沈海东点头,动作很轻,几乎看不出来。“秦牧给我装的。三年前,在我自己的手术室里。他说这是‘保命符’,只要我听话,芯片不会激活。如果不听话……”
“24小时后会怎样?”
沈海东没有回答。他的嘴唇哆嗦了一下,嗓子眼挤出了几个字,含混不清。
方烬没有继续问。他把手机装进证物袋,拉好拉链,回头对赵铁军说:“让苏琳带设备来医院。快。”
苏琳到的时候带了便携扫描仪,方烬在医院急诊科的一间处置室里架好了设备。沈海东坐在椅子上,头上贴着电极片,苏琳盯着屏幕上的波形,眉头皱得很紧。方烬站在她身后,看着屏幕上那张脑部的扫描图,在颅骨的内侧靠近脑干的位置有一个亮点,很小,像一颗钉子钉在灰色的画布上。
“单向接收芯片,和易长安的型号一样。”苏琳把画面放大,方框框住了那个亮点,数据在屏幕下方跳动,“但它的功能不只是接收信号。秦牧在这枚芯片里加了一个触发装置,激活后24小时会释放微量毒素。剂量不大,但位置在脑干附近,足以致命。”
顾城已经换好了手术服。他穿着深绿色的手术衣,口罩挂在一边耳朵上,手里拿着手术刀的无菌包装。他看着方烬,方烬看着沈海东。
处置室里安静了几秒。
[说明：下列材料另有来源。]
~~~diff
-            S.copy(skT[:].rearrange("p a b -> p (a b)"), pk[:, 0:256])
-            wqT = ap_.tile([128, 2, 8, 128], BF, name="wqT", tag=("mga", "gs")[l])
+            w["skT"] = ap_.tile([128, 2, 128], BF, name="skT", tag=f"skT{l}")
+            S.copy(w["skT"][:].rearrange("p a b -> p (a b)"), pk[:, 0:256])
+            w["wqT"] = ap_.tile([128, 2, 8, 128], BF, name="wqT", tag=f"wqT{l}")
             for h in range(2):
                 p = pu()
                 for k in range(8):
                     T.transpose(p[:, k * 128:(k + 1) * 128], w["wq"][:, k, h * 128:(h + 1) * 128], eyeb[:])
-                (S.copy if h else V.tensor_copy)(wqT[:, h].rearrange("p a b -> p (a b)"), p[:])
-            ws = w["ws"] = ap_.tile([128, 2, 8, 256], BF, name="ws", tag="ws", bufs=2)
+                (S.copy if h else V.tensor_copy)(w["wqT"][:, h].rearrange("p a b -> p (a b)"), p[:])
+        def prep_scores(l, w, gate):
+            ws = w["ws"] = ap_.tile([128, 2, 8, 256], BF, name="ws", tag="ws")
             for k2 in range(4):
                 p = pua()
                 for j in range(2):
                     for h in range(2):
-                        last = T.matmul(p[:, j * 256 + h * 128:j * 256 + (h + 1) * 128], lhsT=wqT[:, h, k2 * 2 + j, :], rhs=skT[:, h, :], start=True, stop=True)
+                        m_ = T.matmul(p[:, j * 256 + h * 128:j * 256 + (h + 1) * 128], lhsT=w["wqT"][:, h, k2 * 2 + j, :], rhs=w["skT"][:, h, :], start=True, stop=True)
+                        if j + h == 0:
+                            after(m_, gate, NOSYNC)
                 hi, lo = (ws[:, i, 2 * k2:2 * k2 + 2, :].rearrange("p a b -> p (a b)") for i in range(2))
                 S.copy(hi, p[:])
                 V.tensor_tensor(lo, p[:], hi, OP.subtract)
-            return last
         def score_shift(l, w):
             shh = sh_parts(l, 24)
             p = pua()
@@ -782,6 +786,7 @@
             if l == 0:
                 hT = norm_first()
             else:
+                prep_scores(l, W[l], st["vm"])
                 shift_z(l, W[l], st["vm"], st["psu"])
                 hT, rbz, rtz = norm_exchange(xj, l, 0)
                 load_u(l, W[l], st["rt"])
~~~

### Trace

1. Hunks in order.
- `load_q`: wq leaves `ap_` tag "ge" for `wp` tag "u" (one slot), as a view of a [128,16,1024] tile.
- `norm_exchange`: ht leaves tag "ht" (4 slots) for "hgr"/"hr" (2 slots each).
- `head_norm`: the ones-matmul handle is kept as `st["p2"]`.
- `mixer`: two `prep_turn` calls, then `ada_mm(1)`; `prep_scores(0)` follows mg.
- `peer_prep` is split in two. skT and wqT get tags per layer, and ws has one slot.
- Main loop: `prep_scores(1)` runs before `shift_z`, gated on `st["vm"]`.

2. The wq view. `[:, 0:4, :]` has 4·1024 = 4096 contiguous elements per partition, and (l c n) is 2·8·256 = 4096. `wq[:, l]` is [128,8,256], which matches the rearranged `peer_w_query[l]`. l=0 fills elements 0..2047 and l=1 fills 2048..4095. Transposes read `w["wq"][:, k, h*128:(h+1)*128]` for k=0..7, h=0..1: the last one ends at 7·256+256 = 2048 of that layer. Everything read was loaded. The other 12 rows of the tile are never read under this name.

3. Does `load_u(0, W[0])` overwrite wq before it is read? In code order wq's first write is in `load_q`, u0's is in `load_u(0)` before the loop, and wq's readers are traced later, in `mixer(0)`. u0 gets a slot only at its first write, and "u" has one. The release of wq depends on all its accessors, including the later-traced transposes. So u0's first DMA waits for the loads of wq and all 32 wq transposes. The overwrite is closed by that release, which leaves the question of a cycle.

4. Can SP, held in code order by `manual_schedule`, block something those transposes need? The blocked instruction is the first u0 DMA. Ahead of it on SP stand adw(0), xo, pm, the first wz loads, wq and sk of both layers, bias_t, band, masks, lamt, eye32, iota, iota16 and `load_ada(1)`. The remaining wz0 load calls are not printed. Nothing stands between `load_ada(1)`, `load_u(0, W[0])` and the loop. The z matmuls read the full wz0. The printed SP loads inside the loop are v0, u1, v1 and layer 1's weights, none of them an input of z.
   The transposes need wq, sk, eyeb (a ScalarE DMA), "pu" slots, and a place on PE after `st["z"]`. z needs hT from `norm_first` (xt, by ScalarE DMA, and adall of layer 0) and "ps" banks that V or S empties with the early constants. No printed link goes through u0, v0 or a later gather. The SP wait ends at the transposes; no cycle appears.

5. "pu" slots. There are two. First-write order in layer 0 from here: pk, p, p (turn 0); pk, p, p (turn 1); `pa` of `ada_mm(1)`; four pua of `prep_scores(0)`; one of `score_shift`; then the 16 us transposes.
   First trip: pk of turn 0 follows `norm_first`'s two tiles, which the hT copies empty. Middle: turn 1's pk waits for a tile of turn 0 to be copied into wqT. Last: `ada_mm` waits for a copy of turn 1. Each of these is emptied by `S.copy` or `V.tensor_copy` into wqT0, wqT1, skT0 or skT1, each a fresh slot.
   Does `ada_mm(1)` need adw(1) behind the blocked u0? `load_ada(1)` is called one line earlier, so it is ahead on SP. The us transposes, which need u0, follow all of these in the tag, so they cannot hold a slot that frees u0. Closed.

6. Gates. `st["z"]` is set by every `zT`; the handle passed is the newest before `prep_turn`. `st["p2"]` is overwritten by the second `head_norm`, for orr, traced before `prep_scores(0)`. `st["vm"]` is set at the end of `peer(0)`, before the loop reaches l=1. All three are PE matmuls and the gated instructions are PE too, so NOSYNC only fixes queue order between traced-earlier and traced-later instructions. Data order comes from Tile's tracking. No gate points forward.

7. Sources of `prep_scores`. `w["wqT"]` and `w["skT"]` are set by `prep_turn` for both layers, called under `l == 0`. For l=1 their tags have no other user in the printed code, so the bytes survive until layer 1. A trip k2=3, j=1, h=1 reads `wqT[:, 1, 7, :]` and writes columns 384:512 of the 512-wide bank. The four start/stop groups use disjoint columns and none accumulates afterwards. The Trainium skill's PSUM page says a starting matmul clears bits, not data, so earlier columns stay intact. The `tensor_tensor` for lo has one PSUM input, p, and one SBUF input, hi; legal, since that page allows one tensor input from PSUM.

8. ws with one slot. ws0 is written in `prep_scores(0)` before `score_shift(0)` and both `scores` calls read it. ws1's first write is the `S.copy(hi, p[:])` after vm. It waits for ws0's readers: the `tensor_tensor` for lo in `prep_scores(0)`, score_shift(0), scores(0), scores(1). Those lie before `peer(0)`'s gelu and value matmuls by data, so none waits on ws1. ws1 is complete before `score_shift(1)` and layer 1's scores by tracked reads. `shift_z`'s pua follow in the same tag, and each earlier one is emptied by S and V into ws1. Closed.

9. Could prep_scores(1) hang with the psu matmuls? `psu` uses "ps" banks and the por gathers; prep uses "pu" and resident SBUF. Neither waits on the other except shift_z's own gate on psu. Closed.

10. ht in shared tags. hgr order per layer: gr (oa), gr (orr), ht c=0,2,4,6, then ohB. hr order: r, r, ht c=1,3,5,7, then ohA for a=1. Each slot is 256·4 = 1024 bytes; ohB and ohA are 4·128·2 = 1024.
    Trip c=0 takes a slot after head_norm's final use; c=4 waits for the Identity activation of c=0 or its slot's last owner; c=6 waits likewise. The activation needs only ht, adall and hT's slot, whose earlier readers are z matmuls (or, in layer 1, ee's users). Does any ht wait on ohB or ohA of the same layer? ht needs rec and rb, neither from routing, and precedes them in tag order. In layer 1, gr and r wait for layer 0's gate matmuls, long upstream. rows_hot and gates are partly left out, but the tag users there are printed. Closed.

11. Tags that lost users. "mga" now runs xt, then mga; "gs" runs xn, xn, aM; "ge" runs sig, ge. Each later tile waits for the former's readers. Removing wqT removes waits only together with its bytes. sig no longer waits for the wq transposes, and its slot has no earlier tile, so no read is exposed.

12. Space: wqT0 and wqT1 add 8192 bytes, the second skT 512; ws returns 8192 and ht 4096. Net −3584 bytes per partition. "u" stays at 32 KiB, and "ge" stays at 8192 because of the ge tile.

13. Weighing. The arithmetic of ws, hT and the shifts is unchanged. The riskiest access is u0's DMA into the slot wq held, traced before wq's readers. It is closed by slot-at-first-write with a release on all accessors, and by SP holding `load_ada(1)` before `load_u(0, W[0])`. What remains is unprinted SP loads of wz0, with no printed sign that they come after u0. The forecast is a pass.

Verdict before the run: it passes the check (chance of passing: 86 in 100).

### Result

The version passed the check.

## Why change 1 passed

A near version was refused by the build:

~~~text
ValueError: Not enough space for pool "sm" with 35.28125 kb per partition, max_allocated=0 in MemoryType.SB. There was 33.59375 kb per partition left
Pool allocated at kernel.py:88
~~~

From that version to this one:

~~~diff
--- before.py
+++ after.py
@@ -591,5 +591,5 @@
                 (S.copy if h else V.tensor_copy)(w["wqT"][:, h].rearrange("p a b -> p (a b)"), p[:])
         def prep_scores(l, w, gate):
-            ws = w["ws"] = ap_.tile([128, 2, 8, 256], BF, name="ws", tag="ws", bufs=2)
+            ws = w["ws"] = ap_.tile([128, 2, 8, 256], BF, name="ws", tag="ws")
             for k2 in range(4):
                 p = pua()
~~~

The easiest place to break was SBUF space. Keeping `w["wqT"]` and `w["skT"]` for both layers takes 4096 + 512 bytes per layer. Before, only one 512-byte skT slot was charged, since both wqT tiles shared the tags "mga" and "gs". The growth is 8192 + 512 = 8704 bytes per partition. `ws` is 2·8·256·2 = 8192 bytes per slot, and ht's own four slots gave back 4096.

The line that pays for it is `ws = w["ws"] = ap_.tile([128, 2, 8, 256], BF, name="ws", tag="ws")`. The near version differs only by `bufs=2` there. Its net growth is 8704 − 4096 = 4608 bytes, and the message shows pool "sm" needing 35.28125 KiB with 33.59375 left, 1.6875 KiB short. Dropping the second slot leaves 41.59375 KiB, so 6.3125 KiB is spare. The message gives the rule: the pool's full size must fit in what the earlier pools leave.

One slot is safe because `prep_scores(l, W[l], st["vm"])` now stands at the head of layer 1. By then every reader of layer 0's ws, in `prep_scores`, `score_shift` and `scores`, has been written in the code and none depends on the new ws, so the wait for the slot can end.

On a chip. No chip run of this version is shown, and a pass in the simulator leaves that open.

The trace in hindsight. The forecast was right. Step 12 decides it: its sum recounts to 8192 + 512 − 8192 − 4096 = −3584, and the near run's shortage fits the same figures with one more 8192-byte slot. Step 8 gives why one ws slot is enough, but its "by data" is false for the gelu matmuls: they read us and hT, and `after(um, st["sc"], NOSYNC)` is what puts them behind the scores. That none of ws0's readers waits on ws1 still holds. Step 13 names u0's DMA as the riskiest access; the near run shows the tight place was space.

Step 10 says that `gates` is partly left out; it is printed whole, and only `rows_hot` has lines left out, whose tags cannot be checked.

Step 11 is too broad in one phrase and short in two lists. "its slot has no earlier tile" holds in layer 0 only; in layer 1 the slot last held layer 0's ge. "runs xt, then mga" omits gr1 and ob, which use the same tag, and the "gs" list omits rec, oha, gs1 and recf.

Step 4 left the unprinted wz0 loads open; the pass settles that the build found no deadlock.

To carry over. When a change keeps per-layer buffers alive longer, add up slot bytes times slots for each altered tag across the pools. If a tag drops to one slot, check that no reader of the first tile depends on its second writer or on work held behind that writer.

心电监护的滴滴声在安静的房间里显得很清晰。
“手术有风险。”顾城的语气不像是在征求意见,更像是在履行告知义务,“芯片的位置比易长安的更深,靠近脑干。取出过程中如果损伤到周围组织,他可能下不了手术台。”
方烬转向沈海东。“不做,24小时后你必死。做,有机会活。”
沈海东坐在那里,手铐已经解了,两只手放在膝盖上。他看着自己的手指,看了几秒,抬起头。他起先没有马上说“做”,而是深吸了一口气,那次吸气很慢、很深,像潜水员下水前的最后一次换气。
“做。”沈海东说,“死也要死在手术台上。”
顾城把口罩戴好,把手术刀的无菌包装撕开。护士推着手术床进来,沈海东躺上去的时候看了一眼天花板,天花板上有一盏灯没关,白炽灯,亮得刺眼,他眯了一下眼,把目光移开了。
方烬跟到手术室门口,门关上了。走廊里的灯管有一根在他头顶上灭了一瞬又亮了。他站在那里没有走,把手机从口袋里掏出来,屏幕上的时间显示上午九点四十七分。距离芯片激活已经过了将近两小时。
赵铁军走过来,手里端着两杯咖啡,递了一杯给方烬。方烬接了,没喝,纸杯的温度从手指传过来,烫的。
“他会死吗?”赵铁军问。
方烬喝了一口咖啡,烫,舌尖麻了一下。“看顾城的。”
手术持续了近一个小时。方烬和赵铁军一直在走廊里等着,谁都没走开,地上的瓷砖被他们踩了不知道多少来回。走廊尽头有一扇窗户,窗外的阳光从东边移到了南边,影子从左边移到了右边。
手术室的门开了,顾城第一个出来,口罩摘了挂在脖子上,脸上的表情没有平时做手术结束之后那么轻松。方烬问他情况怎么样,顾城说了一句“芯片取出来了”就走了,走得很急,白大褂的下摆在他身后扇了几下,带起一阵风。
沈海东被从手术室推出来的时候,脸上白得没有一点血色,嘴唇发灰,干裂了几道口子。方烬跟到病房门口,沈海东睁开眼,朝他摇了摇头。那只手抬起一点又放下,动作像是在用全部力气抓住什么却已经抓不住了。
方烬没有进去。他把手里的咖啡杯放在窗台上,纸杯里的咖啡已经凉了,表面凝了一层薄薄的膜。